Autriche : Lorsque les syndicats font des «affaires», loin des intérêts des travailleurs20/04/20062006Journal/medias/journalnumero/images/2006/04/une1968.jpg.445x577_q85_box-0%2C104%2C1383%2C1896_crop_detail.jpg

Dans le monde

Autriche : Lorsque les syndicats font des «affaires», loin des intérêts des travailleurs

Début avril, Fritz Verzetnitsch, le président de la Fédération Autrichienne des Syndicats, l'ÖGB, a démissionné de son poste, et de son mandat de député social-démocrate au Parlement, à la suite des allégations selon lesquelles il aurait utilisé le fonds de grève du syndicat comme garantie contre une perte d'un milliard d'euros subie par la banque Bawag dans des affaires spéculatives réalisées dans les Caraïbes. C'est le dernier épisode en date d'un scandale financier qui a éclaté en octobre 2005, un scandale d'un type courant dans le monde capitaliste des affaires.

Mais ce qui est tout de même particulier, c'est que la Bawag, la troisième banque du pays, est possédée à 100% par l'ÖGB. Son origine remonte à 1922, lorsque le chancelier social-démocrate d'alors, Karl Renner, créa la Banque du Travail à partir d'instituts de crédits ouvriers apparus en 1913. Il s'agissait, selon ses propres termes, d'éviter aux institutions ouvrières d'avoir recours aux organismes financiers capitalistes. C'était déjà un choix éloigné de la lutte de classe, qui traduisait le souci des dirigeants sociaux-démocrates d'installer leur immense appareil dans la durée au sein de la société capitaliste. Celle-ci ne leur en laissa pas longtemps l'occasion: après l'insurrection ouvrière réprimée de février 1934 et l'interdiction du Parti Social-démocrate, la banque fut dissoute.

Mais dans le cadre de la participation du Parti Social-démocrate (SPÖ) à la reconstruction de l'ordre bourgeois après-guerre, elle fut de nouveau autorisée en 1947, et se transforma en 1963 en Banque pour le Travail et l'Industrie (Bawag). Celle-ci devint alors progressivement une banque comme les autres, avec sans doute une clientèle plus populaire, en s'appuyant sur le poids de l'ÖGB, qui revendique 1,4 million d'adhérents dans un pays d'un peu plus de 8 millions d'habitants. Dans un premier temps, l'ÖGB ne possédait que 70% des parts tandis que les 30% restants revenaient à la coopérative de consommation Konsum... qui lui était liée. Après la faillite de Konsum en 1995, et les milliers de licenciements opérés parmi ses salariés dans les années suivantes avec la complicité du syndicat et du SPÖ, l'ÖGB devint le seul actionnaire de la banque.

Pour se sortir du guêpier actuel, les dirigeants syndicaux semblent avoir fait le choix de mettre en vente la Bawag.
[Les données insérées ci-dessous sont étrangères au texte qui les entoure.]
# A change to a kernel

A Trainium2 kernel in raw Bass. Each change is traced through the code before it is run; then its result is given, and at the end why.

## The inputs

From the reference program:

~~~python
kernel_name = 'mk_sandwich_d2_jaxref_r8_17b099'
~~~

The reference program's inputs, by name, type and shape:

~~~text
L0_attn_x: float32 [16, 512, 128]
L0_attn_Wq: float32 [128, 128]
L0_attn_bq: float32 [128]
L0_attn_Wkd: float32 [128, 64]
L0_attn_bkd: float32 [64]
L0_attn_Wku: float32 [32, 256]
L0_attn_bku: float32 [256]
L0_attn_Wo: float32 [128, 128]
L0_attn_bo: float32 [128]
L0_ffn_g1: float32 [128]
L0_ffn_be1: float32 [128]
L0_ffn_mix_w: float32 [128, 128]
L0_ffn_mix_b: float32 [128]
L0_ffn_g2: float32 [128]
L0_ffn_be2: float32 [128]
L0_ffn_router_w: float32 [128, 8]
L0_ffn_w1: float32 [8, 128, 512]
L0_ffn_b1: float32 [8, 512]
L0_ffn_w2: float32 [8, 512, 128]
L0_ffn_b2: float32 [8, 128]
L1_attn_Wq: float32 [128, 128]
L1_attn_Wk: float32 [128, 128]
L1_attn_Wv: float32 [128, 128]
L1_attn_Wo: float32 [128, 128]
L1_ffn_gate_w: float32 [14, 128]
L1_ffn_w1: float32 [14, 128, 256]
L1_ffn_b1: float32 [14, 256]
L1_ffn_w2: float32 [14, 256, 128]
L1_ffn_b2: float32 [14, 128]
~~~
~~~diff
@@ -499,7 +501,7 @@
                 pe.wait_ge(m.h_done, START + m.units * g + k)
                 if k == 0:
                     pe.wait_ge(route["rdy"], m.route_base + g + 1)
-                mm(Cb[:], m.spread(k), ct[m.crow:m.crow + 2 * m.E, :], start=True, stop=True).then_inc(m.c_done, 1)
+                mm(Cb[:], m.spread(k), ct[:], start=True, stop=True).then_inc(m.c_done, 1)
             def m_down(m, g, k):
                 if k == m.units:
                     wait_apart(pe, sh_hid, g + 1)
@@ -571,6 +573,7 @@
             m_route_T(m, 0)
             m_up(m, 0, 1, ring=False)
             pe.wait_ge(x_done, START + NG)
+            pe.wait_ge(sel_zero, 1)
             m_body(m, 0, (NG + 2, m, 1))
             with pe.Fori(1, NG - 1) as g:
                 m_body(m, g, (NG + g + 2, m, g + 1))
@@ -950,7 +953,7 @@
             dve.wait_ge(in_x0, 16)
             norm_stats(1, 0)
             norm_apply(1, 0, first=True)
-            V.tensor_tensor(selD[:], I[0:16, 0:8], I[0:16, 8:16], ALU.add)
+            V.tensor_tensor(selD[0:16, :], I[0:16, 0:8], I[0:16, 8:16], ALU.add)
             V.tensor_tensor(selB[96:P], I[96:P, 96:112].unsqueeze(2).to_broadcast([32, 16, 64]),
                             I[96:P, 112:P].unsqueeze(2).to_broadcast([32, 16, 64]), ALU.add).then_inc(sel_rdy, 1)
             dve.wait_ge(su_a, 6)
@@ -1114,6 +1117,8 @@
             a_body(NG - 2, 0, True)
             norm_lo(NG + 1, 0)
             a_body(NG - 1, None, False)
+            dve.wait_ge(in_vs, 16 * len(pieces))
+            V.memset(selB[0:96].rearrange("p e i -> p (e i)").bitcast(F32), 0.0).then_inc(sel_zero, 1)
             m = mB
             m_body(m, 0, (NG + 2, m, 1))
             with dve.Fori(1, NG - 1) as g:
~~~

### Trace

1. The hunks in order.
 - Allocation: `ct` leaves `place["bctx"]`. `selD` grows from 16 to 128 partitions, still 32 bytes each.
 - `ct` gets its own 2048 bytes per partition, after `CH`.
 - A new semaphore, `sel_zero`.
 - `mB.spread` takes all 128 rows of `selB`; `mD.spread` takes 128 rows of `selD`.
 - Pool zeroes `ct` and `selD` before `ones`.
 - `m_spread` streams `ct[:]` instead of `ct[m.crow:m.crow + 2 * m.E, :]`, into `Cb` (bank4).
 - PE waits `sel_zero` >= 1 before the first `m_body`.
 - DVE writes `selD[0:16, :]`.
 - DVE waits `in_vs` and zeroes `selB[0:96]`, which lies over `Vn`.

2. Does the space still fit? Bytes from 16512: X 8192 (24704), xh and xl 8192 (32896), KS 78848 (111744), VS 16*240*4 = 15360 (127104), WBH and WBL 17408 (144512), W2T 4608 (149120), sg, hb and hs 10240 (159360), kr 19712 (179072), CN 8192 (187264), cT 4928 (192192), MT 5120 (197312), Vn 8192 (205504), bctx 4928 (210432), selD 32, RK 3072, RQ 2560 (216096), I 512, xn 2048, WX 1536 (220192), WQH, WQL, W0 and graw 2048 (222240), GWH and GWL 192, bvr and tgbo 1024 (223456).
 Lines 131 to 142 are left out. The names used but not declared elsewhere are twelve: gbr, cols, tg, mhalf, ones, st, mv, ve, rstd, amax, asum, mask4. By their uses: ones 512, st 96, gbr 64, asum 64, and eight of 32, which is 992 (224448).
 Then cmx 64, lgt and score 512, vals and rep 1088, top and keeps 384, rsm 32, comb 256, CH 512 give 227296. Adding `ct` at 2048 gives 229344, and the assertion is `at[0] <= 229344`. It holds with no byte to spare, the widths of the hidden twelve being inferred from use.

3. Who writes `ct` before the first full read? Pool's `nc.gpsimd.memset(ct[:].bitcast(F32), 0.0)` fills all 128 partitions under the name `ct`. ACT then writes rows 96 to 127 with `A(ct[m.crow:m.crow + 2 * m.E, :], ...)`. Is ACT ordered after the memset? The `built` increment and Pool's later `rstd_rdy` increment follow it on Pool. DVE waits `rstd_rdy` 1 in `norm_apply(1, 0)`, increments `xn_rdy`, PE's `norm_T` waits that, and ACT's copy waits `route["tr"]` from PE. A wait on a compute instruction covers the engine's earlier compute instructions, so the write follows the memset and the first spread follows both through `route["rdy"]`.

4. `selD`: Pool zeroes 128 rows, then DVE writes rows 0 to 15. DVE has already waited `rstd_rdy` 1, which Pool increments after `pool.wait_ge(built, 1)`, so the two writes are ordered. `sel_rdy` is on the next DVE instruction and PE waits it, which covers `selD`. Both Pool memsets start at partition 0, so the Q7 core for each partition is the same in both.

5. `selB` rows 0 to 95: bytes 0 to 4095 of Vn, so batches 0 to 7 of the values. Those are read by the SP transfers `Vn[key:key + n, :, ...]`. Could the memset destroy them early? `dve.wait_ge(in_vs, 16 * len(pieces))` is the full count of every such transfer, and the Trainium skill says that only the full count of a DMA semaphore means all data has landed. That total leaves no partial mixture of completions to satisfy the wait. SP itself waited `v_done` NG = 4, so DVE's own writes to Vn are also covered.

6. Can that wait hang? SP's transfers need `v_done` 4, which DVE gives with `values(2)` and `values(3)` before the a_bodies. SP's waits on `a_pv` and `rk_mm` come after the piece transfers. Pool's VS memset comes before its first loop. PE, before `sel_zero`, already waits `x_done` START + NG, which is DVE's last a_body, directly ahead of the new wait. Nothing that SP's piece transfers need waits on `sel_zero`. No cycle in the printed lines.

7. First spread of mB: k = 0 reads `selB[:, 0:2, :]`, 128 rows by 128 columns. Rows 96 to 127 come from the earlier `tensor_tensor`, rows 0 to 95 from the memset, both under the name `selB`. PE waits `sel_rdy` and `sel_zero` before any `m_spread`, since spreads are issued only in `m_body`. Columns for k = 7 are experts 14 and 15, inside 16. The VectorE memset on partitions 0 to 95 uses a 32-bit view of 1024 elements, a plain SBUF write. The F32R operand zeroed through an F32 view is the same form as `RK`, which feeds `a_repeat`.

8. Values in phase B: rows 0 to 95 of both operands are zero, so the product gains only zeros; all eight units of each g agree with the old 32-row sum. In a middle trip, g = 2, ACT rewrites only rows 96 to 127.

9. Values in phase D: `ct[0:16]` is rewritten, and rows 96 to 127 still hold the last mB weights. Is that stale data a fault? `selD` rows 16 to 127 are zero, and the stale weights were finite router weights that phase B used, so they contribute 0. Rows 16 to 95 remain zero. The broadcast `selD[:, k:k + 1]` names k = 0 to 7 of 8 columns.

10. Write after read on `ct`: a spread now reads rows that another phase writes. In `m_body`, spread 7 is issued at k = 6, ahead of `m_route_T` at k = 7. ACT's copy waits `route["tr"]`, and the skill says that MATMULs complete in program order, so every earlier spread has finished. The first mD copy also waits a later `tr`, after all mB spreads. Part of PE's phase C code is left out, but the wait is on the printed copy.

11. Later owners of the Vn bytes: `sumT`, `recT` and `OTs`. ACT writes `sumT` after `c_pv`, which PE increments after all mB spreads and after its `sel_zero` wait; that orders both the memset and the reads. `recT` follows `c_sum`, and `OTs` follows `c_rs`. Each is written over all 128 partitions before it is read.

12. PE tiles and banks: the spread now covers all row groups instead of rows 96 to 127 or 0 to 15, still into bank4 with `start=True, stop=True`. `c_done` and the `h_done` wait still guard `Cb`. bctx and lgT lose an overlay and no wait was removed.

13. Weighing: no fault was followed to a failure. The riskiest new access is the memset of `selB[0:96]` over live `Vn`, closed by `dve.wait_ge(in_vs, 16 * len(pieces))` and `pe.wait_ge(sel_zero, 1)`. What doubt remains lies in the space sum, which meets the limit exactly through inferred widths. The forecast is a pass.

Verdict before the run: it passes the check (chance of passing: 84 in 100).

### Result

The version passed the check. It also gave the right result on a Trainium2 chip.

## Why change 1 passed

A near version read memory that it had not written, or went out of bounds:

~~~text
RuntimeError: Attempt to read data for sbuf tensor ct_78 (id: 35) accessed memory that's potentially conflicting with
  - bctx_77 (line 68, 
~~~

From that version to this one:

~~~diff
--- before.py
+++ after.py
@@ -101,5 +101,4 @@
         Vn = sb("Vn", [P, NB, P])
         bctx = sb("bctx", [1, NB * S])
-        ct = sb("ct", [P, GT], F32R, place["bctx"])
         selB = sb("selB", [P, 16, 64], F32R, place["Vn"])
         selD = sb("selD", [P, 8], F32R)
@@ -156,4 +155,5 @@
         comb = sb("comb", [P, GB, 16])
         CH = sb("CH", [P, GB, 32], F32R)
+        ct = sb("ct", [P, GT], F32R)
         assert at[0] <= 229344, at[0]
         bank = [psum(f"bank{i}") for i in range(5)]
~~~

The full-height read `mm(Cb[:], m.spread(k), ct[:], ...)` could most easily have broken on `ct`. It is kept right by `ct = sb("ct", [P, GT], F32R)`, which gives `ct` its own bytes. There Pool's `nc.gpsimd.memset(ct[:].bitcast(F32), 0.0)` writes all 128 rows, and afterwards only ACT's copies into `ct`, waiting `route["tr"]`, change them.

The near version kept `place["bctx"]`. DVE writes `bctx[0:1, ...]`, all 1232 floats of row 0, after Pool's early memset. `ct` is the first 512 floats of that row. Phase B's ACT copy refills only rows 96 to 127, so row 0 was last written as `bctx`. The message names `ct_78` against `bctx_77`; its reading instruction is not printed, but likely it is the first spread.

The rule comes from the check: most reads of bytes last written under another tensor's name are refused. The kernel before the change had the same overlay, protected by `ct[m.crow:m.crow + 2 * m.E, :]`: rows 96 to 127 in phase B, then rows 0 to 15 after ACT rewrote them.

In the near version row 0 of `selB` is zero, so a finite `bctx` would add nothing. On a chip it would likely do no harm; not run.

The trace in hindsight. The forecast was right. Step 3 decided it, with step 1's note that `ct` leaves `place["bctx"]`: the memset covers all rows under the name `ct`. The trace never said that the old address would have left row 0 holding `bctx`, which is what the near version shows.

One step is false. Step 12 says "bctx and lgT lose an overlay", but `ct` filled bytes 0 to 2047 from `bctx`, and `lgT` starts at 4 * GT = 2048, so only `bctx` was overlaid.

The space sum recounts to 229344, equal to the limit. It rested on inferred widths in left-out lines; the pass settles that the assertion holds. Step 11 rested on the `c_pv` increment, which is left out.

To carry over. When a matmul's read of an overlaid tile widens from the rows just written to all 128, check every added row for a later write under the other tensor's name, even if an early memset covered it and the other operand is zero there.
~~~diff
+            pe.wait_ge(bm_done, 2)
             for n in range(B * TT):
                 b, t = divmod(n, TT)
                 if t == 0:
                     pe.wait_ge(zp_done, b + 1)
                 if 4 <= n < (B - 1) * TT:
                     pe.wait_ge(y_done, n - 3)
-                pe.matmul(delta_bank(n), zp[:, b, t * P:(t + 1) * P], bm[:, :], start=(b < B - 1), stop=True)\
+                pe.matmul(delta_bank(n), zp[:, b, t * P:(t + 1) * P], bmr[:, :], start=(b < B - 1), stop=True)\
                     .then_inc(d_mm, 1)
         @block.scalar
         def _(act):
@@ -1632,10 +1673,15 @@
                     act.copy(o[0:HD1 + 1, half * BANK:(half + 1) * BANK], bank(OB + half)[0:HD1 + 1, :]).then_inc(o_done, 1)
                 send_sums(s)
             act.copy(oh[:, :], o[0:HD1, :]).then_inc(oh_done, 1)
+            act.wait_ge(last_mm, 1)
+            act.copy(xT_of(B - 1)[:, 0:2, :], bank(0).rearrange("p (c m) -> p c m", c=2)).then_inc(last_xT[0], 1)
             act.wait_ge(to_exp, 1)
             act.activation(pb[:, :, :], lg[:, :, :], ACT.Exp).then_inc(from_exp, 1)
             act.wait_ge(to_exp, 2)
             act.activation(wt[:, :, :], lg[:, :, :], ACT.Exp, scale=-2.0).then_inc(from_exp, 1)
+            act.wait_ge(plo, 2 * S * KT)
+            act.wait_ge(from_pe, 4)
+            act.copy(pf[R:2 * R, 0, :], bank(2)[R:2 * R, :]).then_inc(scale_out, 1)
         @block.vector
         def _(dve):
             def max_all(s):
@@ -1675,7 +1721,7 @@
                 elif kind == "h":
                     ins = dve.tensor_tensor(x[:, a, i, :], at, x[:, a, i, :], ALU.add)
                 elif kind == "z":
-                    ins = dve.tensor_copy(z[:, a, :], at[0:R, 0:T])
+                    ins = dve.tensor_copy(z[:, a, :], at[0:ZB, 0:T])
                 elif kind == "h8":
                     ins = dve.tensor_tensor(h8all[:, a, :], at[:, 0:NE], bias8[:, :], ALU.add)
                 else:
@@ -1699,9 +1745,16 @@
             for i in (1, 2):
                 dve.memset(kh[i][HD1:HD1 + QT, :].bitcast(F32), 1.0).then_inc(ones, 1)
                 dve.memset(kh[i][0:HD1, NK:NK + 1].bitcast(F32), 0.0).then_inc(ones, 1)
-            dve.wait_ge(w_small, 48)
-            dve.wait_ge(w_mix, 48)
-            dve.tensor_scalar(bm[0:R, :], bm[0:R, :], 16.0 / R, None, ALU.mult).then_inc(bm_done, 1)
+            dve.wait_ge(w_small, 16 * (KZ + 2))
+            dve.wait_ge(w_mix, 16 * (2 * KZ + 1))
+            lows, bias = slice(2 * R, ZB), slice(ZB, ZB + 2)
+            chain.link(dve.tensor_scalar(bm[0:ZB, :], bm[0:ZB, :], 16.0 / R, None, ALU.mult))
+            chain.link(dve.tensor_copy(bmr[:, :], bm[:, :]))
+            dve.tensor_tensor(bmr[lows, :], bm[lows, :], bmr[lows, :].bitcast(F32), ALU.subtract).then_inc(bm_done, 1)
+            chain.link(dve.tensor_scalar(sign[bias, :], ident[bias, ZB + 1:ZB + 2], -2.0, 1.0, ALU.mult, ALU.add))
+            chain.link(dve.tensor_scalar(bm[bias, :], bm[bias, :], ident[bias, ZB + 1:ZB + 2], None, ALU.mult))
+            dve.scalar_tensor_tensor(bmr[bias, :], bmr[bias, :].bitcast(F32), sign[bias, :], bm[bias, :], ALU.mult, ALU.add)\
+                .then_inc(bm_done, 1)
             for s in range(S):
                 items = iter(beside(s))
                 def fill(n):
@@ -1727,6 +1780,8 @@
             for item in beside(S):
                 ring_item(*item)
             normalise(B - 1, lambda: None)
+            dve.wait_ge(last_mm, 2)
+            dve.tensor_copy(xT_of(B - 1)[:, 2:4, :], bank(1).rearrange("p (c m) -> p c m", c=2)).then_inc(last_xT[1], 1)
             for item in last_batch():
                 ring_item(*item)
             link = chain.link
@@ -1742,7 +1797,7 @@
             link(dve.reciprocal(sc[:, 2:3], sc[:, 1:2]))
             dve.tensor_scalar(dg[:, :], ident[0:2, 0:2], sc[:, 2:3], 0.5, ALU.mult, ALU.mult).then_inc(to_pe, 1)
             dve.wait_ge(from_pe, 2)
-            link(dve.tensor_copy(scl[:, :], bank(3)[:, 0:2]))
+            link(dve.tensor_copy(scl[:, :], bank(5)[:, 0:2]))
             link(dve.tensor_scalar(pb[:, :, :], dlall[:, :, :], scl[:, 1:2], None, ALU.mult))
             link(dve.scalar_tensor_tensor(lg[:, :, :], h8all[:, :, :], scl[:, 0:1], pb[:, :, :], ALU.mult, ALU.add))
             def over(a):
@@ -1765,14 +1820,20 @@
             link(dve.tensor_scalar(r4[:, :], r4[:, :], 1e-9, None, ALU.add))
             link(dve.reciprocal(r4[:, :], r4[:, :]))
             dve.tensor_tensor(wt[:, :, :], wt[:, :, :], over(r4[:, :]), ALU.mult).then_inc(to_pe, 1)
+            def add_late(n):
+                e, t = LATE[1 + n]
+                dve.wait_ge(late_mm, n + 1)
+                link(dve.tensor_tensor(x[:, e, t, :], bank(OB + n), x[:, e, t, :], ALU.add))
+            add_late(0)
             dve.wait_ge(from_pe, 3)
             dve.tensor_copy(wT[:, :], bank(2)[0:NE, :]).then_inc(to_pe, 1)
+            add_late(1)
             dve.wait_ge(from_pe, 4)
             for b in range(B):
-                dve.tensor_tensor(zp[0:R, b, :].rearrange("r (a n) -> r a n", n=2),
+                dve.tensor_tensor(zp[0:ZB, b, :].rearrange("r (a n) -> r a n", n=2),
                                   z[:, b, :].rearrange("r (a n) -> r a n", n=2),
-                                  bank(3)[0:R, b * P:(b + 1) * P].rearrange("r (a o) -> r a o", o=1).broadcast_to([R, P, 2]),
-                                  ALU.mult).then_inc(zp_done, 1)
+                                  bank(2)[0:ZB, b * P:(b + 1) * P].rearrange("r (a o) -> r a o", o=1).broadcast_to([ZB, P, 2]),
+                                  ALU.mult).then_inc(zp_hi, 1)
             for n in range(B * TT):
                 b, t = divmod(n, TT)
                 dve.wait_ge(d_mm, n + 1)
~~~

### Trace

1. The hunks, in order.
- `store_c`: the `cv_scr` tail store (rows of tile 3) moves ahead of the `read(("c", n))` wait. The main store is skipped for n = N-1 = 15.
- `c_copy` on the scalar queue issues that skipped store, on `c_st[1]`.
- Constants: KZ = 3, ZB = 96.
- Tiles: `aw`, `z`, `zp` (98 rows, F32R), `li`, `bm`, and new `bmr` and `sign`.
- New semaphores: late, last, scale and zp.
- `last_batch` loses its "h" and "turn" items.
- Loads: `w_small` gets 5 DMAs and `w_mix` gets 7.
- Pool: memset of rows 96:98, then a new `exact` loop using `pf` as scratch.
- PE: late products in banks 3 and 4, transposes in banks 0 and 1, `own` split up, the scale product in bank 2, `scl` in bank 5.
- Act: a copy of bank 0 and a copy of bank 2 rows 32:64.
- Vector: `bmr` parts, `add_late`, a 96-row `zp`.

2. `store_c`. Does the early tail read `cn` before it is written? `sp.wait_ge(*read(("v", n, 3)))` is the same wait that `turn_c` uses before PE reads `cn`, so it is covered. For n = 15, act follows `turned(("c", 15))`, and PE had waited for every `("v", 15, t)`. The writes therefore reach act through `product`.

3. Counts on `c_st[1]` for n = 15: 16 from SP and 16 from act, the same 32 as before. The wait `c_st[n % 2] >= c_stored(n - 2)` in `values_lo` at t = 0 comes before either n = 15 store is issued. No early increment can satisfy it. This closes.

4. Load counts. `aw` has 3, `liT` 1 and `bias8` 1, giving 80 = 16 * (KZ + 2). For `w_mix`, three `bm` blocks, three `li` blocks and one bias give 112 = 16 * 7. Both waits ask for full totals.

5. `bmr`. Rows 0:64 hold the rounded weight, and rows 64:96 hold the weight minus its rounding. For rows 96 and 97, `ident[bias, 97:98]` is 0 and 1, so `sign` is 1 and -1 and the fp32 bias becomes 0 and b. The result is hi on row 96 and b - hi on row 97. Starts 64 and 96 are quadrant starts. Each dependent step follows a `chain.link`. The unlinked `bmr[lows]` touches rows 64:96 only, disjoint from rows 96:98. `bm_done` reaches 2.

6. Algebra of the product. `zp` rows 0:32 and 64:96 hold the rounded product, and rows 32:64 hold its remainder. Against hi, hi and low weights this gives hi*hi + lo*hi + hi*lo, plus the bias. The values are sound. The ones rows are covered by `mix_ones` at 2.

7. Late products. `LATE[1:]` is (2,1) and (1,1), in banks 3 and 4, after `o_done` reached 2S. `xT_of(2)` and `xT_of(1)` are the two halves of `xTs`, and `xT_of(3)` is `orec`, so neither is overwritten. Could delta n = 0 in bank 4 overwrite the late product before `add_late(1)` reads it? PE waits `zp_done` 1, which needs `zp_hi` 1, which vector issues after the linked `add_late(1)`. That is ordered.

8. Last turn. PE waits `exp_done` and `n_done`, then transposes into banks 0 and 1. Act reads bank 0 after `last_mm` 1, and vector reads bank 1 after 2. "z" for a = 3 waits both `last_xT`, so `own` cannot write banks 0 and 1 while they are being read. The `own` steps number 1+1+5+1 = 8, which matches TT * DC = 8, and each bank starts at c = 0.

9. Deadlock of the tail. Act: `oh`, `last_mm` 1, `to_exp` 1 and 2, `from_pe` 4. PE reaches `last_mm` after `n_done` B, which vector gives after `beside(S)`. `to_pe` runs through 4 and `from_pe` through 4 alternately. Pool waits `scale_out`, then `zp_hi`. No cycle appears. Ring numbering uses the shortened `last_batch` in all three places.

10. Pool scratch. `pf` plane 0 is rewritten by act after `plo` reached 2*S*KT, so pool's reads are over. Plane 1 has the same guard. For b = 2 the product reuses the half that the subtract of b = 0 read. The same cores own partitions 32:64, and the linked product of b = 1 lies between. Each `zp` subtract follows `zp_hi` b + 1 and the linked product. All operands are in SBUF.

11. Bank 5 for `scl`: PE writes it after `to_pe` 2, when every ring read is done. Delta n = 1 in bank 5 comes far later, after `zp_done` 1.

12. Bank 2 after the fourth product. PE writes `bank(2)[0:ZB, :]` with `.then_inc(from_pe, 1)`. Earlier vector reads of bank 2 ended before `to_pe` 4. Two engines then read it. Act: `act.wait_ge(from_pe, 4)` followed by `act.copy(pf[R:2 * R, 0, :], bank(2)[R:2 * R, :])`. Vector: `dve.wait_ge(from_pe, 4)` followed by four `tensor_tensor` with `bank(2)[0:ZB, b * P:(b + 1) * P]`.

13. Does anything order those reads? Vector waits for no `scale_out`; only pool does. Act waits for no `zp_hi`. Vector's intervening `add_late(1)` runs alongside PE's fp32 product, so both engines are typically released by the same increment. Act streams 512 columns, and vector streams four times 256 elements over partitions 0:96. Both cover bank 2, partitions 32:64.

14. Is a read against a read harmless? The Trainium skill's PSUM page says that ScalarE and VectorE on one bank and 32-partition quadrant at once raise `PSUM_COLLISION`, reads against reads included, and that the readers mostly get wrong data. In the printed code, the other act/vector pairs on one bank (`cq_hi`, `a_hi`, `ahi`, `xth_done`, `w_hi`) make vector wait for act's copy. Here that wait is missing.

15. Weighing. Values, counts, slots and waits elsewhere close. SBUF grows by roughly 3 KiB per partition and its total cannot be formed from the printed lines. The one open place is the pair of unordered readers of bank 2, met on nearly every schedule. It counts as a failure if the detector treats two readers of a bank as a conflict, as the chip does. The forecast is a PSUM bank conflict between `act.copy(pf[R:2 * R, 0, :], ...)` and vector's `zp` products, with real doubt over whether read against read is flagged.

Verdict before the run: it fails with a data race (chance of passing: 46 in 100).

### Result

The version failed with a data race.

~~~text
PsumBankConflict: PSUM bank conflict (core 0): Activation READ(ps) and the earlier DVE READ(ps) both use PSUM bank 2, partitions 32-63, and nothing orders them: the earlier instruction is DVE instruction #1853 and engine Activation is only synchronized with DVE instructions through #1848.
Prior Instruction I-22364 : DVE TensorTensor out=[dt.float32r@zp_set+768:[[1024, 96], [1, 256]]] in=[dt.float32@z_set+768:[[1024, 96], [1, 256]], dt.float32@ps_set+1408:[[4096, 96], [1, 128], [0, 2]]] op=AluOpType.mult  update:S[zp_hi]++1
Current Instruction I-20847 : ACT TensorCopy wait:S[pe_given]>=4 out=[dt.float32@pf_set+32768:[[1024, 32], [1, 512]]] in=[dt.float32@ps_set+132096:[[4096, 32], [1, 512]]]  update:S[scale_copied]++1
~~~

Mais cela ne changera rien au fait qu'ils ont poussé leur intégration dans la société capitaliste à un degré rarement égalé, en se comportant sous bien des aspects comme des capitalistes comme les autres. La Bawag possède ainsi des participations dans bien des entreprises, dont la Loterie Nationale ou encore la Bourse de Vienne. Tandis que l'ÖGB gère de son côté une kyrielle d'entreprises, dont des hôtels, des sociétés du monde des médias, et une participation dans la Banque Nationale Autrichienne.

Pour se défendre, les travailleurs autrichiens, qui sont en butte comme partout en Europe aux attaques du patronat et des gouvernements à son service, à la privatisation des services publics, devront bousculer ces dirigeants syndicaux bien plus préoccupés de gérer leurs «affaires» que d'organiser la défense des salariés: l'Autriche est ainsi un des pays d'Europe qui affiche le plus bas taux de conflits du travail, avec moins d'une minute de grève par salarié et par an pour la période 1950-2000!